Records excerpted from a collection

- Opening Delimiter -

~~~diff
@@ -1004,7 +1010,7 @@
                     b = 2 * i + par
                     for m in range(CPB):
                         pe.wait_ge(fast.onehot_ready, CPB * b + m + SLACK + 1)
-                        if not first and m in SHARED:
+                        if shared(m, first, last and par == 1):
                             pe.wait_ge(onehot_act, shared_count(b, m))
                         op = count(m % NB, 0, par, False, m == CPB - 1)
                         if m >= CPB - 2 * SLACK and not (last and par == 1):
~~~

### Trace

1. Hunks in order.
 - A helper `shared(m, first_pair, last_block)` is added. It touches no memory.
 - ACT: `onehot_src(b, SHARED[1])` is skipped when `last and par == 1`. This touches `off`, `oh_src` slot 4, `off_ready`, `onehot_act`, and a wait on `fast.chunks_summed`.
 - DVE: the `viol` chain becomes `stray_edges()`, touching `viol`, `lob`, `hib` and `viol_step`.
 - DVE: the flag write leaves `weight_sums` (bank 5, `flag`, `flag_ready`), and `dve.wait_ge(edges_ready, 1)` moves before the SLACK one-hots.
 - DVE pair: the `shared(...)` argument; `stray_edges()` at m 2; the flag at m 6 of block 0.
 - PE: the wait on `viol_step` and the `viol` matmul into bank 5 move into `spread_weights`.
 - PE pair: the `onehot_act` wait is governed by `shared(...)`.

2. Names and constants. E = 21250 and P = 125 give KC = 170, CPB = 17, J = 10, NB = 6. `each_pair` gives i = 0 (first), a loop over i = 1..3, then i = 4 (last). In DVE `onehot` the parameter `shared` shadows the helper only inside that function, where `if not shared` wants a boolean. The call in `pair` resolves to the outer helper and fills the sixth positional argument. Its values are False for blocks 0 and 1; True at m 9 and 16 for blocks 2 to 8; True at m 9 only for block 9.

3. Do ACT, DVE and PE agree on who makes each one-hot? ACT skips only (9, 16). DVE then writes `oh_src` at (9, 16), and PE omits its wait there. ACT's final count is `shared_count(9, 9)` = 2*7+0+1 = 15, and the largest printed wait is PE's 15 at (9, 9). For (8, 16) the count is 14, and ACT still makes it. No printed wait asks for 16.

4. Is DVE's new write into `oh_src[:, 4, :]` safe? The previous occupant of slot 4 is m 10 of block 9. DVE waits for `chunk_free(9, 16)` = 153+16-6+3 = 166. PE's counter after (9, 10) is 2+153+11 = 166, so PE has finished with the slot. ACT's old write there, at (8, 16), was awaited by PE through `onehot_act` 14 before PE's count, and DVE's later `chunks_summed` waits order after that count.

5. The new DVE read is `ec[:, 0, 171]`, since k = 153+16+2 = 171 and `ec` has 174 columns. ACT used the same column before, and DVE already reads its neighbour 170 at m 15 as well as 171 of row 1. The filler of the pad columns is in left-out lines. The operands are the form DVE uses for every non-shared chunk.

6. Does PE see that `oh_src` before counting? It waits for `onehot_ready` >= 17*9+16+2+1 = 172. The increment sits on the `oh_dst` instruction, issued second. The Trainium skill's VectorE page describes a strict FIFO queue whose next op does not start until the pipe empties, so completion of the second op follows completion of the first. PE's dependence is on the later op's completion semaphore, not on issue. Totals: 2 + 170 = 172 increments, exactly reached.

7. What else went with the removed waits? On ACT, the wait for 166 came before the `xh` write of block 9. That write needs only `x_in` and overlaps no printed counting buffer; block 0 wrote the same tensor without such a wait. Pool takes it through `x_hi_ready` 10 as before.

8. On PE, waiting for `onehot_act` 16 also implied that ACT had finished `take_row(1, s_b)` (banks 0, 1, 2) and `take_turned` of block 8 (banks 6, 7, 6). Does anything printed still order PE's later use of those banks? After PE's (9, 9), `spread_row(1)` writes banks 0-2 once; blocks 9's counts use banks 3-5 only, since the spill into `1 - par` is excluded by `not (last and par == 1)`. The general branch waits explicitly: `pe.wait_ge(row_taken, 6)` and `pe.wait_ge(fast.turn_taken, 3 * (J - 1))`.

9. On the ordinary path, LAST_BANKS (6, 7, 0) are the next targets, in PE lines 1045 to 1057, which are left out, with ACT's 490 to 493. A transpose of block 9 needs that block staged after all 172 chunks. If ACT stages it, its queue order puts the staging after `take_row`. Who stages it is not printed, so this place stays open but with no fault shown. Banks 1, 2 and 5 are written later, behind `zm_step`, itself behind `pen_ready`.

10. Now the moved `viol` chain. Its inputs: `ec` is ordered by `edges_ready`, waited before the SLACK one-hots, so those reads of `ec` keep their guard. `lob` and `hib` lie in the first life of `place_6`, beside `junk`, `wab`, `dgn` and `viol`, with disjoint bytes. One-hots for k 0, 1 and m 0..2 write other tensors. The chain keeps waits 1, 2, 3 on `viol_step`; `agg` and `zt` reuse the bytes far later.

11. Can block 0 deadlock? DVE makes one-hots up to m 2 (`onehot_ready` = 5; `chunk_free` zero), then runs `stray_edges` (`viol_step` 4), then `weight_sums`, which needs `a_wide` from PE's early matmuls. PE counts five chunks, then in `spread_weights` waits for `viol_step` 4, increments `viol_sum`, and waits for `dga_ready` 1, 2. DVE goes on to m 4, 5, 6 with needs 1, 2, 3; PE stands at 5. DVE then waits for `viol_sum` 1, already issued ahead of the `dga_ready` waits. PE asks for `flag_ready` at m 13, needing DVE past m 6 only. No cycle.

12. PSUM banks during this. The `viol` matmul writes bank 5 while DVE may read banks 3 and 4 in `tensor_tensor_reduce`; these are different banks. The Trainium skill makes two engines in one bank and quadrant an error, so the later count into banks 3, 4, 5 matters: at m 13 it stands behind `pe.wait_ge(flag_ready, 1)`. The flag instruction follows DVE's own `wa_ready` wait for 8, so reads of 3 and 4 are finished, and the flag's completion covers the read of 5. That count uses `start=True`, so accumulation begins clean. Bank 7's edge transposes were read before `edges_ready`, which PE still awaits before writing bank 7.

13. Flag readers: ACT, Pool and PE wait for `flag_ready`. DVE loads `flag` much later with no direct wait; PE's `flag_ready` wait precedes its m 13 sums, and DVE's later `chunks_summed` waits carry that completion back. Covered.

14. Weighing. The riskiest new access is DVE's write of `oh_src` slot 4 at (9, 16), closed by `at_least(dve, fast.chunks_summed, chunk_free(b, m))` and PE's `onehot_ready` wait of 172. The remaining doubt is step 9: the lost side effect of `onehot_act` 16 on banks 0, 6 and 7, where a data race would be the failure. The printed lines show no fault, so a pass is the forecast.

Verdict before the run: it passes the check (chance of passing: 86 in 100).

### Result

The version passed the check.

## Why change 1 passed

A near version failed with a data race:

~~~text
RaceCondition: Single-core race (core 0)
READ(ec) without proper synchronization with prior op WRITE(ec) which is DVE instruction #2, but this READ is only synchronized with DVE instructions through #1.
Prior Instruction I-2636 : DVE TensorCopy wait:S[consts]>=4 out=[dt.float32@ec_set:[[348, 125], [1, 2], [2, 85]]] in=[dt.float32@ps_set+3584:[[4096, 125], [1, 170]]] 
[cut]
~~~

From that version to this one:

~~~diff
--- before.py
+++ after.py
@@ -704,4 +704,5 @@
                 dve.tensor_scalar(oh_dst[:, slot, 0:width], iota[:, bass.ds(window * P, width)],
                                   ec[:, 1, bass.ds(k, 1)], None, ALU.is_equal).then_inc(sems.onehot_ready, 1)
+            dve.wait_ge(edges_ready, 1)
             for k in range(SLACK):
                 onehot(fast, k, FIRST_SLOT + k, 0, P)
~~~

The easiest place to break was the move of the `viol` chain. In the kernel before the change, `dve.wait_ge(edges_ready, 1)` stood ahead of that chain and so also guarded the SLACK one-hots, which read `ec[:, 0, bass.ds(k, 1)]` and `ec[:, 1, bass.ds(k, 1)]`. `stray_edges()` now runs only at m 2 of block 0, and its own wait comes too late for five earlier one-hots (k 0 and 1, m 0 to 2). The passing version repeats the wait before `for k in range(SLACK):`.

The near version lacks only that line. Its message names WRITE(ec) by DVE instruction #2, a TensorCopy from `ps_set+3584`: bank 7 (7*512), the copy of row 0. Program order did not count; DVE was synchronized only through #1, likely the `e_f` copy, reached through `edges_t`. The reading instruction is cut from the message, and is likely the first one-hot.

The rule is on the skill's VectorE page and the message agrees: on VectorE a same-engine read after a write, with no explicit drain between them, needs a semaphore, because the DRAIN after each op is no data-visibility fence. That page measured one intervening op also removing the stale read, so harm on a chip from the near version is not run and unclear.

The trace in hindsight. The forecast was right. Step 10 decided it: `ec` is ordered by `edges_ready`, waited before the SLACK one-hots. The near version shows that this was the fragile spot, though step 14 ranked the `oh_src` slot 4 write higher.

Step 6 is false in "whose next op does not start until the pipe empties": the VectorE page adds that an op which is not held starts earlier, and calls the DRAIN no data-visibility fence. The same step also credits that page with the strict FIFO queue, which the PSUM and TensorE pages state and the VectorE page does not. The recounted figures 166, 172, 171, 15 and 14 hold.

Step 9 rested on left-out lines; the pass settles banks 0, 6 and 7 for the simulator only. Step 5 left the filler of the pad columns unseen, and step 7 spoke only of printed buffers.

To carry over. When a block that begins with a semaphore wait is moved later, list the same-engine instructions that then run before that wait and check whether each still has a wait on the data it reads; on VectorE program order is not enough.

- Closing Delimiter -

Exercise prompt |
Look over the records above, and wherever a line contains the string "touches", copy that line.

Answer for the task |
 - A helper `shared(m, first_pair, last_block)` is added. It touches no memory.
 - ACT: `onehot_src(b, SHARED[1])` is skipped when `last and par == 1`. This touches `off`, `oh_src` slot 4, `off_ready`, `onehot_act`, and a wait on `fast.chunks_summed`.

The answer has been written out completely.